Despite a contentious U.S. election in which religion played a major role, as well as the continuing scourge of religious-inspired terrorism worldwide, a new survey finds that Americans have warming attitudes towards virtually all major religious groups in the country.

The new Pew Research Center survey, released Wednesday, finds that Jews and Catholics get the highest ratings on a “feeling thermometer,” with a mean rating of 67 and 66 respectively on a thermometer that ranges from 0 to 100.

Mainline Protestants were just behind at 65. Evangelical Christians finished at 61, Buddhists 60, Hindus 58, Mormons 54, atheists 50 and Muslims 48. Even the relatively low ratings for atheists and Muslims, however, represent increases over the last such survey in June 2014.

The increase in positive feelings towards religious groups, according to the authors of the survey, hold true across all major groups, including Democrats and Republicans, men and women, and youth and older adults.

One key finding, however, is that there’s a wider range of opinion among older Americans than youth, with respondents 18-29 giving Muslims a 58 rating while for those 65+, the response was just 44. Older Americans, meanwhile, rate mainline Protestants at 75, while the young only put that group at 59.

The survey was conducted Jan. 9-23, 2017, and thus ahead of President Donald Trump’s controversial executive order on refugees, which many saw as a “Muslim ban.”

According to the results, roughly half of American adults rate Catholics very highly, at 67 degrees or above on the “feeling thermometer.” However, that figure includes a substantial share of Americans who are themselves Catholic. In terms of just the non-Catholics, 43 percent put Catholics at 67 or higher.

By far, American Catholics give fellow Catholics the highest rating, at 83, followed by 68 for Jews, 66 for mainline Protestants, and 63 apiece for Evangelical Christians, Buddhists and Hindus. Overall, Catholics gave a 49 rating to Muslims and 48 to atheists.

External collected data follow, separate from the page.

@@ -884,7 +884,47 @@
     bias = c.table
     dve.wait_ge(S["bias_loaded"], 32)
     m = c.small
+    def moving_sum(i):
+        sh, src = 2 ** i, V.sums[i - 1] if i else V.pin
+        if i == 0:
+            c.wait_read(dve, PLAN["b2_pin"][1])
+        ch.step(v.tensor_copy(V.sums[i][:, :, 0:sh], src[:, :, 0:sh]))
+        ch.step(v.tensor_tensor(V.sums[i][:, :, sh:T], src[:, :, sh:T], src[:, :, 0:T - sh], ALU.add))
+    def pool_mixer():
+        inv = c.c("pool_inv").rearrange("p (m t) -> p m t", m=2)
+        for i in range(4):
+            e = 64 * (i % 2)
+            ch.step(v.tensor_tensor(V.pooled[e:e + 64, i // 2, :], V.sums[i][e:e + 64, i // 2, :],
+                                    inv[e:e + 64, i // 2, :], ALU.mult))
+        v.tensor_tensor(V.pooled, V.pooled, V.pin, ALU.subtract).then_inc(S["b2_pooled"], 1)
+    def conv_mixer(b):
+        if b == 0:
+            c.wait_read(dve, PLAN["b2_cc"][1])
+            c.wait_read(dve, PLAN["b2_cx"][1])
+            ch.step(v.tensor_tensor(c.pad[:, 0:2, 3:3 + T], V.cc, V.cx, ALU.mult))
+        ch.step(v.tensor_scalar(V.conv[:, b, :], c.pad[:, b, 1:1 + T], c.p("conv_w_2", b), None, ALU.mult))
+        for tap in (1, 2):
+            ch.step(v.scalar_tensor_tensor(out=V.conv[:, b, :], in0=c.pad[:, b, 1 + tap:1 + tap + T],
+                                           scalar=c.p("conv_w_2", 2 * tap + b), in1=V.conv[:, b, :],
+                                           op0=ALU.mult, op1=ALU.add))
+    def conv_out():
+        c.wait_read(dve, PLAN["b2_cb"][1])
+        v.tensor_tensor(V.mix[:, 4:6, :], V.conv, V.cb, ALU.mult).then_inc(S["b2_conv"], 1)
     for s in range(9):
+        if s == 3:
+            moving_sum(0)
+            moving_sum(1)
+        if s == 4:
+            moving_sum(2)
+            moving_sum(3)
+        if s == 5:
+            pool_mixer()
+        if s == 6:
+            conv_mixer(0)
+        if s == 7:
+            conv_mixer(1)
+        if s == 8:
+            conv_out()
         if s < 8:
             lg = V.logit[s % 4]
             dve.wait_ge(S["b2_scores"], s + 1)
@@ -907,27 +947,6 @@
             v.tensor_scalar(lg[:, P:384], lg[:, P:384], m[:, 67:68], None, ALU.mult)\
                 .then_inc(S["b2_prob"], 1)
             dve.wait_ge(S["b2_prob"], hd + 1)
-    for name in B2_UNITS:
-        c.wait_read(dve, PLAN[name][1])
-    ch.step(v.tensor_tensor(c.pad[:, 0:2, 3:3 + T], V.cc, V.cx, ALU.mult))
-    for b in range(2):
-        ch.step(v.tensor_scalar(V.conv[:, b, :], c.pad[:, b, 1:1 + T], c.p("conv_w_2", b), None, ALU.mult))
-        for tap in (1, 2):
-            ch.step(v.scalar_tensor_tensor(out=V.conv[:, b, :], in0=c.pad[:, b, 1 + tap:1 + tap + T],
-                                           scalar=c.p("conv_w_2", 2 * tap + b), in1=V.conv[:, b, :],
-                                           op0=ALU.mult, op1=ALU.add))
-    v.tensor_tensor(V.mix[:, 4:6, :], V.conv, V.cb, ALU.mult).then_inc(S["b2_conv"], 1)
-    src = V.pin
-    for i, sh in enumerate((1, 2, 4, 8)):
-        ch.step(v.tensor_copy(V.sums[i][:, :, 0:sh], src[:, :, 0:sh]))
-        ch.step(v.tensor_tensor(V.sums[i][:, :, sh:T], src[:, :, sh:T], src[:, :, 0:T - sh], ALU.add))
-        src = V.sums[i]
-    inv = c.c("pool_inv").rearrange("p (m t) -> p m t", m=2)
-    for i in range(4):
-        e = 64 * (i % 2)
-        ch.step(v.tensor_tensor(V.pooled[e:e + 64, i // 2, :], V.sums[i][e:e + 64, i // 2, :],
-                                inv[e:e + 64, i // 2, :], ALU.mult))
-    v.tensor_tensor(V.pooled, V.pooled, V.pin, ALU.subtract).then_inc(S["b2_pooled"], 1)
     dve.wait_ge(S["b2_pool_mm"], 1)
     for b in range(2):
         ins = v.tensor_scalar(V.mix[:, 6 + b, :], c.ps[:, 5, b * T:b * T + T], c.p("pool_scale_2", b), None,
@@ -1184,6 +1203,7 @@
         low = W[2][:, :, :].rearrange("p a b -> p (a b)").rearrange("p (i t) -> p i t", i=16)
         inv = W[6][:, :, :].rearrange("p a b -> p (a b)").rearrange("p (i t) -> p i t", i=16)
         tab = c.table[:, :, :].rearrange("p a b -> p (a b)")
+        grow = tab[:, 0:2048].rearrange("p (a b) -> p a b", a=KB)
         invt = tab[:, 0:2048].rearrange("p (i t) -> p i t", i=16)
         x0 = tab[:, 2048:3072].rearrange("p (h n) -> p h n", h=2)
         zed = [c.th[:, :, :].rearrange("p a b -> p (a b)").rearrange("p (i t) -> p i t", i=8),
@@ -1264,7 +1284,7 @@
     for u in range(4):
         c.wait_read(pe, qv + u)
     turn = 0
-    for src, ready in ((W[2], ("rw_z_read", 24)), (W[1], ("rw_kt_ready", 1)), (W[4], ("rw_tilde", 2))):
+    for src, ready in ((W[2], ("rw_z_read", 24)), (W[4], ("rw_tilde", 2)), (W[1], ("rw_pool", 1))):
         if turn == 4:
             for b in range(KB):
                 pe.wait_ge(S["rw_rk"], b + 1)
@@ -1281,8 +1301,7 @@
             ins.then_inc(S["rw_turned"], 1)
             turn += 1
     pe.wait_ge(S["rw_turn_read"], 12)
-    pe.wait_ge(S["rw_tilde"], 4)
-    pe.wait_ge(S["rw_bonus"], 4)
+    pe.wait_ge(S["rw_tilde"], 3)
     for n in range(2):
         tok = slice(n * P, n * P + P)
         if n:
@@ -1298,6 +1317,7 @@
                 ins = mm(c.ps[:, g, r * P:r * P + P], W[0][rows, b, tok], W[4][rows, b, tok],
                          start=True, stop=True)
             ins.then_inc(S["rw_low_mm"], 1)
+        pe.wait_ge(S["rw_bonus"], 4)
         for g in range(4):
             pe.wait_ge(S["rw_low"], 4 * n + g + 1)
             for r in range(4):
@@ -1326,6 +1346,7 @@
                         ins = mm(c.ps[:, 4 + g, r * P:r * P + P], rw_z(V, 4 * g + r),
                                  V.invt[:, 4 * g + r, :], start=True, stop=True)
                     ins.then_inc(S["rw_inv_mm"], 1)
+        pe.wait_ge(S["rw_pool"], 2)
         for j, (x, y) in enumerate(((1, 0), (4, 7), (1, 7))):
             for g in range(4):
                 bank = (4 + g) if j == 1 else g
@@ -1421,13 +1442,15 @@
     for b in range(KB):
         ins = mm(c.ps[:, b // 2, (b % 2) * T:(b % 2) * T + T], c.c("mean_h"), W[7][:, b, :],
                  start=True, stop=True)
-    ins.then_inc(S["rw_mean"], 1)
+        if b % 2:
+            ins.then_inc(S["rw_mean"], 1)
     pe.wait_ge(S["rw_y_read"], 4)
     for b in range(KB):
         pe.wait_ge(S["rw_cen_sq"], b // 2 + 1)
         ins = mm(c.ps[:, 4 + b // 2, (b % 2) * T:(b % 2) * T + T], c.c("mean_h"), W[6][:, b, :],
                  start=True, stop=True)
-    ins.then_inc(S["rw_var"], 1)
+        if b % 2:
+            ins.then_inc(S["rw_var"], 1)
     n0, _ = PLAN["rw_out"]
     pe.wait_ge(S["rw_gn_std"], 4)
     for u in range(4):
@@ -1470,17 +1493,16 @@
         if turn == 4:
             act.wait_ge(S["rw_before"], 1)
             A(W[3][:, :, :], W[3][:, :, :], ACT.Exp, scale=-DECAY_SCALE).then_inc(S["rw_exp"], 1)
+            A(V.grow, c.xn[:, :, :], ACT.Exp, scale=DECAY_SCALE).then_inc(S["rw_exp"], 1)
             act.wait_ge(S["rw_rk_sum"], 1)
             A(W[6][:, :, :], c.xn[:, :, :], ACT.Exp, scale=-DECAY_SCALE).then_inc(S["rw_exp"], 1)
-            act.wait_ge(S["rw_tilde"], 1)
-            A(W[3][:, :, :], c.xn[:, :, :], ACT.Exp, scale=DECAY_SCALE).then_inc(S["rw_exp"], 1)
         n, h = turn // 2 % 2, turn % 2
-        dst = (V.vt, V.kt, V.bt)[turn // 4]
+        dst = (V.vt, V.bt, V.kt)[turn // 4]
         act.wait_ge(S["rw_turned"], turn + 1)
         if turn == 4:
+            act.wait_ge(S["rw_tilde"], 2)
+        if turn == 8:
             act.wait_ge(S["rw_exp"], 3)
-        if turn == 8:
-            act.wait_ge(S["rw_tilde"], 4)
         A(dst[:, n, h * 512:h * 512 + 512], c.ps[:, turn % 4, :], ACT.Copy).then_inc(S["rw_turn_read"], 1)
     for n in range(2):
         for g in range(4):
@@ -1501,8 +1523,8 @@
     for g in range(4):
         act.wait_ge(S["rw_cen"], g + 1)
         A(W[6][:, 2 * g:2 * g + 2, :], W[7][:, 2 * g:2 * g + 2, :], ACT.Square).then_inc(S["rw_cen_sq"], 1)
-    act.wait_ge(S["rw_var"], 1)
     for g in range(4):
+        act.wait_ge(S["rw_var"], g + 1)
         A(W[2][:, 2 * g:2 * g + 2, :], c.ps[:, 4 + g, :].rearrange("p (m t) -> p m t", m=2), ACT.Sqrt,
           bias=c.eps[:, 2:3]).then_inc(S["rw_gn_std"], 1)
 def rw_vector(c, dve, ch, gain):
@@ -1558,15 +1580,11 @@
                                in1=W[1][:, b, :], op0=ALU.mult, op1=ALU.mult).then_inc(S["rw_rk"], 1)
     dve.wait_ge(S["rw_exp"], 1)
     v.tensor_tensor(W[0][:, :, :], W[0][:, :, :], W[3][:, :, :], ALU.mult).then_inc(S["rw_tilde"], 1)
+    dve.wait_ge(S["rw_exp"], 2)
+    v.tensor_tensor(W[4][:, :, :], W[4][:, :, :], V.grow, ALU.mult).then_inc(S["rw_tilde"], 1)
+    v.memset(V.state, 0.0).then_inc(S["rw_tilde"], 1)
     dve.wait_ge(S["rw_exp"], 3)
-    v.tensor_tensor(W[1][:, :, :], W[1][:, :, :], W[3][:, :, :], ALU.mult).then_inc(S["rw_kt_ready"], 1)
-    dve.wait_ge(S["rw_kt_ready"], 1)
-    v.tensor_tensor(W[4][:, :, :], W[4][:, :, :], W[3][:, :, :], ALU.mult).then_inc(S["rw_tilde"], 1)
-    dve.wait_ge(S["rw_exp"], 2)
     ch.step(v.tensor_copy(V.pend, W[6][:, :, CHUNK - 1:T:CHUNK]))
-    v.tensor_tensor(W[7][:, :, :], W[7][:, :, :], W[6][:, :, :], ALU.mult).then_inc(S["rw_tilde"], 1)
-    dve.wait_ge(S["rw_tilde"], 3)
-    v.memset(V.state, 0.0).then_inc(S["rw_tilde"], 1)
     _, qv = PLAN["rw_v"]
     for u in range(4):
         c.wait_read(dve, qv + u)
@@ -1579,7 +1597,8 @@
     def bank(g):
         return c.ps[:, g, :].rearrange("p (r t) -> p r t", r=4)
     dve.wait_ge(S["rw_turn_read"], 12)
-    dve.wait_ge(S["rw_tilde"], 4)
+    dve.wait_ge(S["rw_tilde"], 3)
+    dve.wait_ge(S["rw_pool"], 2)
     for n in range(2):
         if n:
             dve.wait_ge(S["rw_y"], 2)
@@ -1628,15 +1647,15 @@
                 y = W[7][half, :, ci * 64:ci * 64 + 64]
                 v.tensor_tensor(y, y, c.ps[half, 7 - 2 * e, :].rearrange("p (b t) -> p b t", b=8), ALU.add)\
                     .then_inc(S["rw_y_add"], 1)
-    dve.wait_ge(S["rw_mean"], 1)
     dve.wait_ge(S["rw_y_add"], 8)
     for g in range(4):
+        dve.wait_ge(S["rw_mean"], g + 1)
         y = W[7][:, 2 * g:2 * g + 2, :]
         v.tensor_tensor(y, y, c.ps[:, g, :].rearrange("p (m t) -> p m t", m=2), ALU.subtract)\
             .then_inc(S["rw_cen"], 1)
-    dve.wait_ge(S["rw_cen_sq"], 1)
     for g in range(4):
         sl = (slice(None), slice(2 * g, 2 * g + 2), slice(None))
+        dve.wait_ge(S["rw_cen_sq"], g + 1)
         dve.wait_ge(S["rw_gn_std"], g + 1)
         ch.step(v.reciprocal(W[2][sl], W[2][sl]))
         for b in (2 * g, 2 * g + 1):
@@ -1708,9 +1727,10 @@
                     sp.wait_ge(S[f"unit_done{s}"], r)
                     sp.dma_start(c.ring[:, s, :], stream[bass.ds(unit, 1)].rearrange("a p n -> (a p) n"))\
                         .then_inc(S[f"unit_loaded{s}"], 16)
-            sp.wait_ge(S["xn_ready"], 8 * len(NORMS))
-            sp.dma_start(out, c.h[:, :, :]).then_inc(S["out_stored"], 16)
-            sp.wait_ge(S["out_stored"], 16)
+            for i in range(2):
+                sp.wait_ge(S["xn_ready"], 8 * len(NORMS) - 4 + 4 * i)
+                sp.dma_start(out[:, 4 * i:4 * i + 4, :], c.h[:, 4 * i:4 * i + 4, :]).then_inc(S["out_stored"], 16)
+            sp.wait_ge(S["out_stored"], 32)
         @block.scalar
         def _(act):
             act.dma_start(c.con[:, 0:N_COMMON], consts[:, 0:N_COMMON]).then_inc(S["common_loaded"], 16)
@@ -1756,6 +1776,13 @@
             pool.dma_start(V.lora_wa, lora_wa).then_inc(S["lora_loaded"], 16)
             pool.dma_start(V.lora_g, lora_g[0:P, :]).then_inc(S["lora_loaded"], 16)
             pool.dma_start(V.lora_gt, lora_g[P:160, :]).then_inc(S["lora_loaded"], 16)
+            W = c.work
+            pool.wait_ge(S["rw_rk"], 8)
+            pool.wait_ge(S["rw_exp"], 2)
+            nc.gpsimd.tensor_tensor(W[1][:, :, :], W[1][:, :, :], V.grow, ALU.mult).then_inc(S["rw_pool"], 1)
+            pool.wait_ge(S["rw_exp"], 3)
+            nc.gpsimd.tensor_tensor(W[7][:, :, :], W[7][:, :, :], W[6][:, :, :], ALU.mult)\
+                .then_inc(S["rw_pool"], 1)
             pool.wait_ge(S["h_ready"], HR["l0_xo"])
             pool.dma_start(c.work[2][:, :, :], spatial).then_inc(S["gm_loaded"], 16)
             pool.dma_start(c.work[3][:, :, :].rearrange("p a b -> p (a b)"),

The survey found there’s one case in which two religious constituencies have decidedly cool opinions of one another – Atheists rate Evangelical Christians at 29 degrees, while white Evangelicals place atheists at 33.

Catholics are the second-highest rated religious group among both Democrats and Republicans, according to the results. Democrats put Jews first at 66 and then Catholics at 64, while Republicans put Evangelical Christians at 71 and Catholics at 69, just ahead of Jews and mainline Protestants.

Two other results from the survey are worth noting.

First, college education seems to correlate with higher favorability ratings for religious groups. Americans with college degrees or beyond generally gave higher favorability ratings to all groups than those with less education.

Second, personal friendship also appears to have a strong correlation with favorable attitudes, as in every category Americans who said they are personally familiar with someone in that group gave a higher rating to the group.

For example, Americans who do not know a Buddhist gave only a rating of 56 degrees on the feeling thermometer, but those who do gave a rating of 75.

That may help explain the high favorability rating for Catholics, as 87 percent of Americans said they personally know a Catholic, 10 points ahead of the next-highest group, “not religious,” at 77 percent.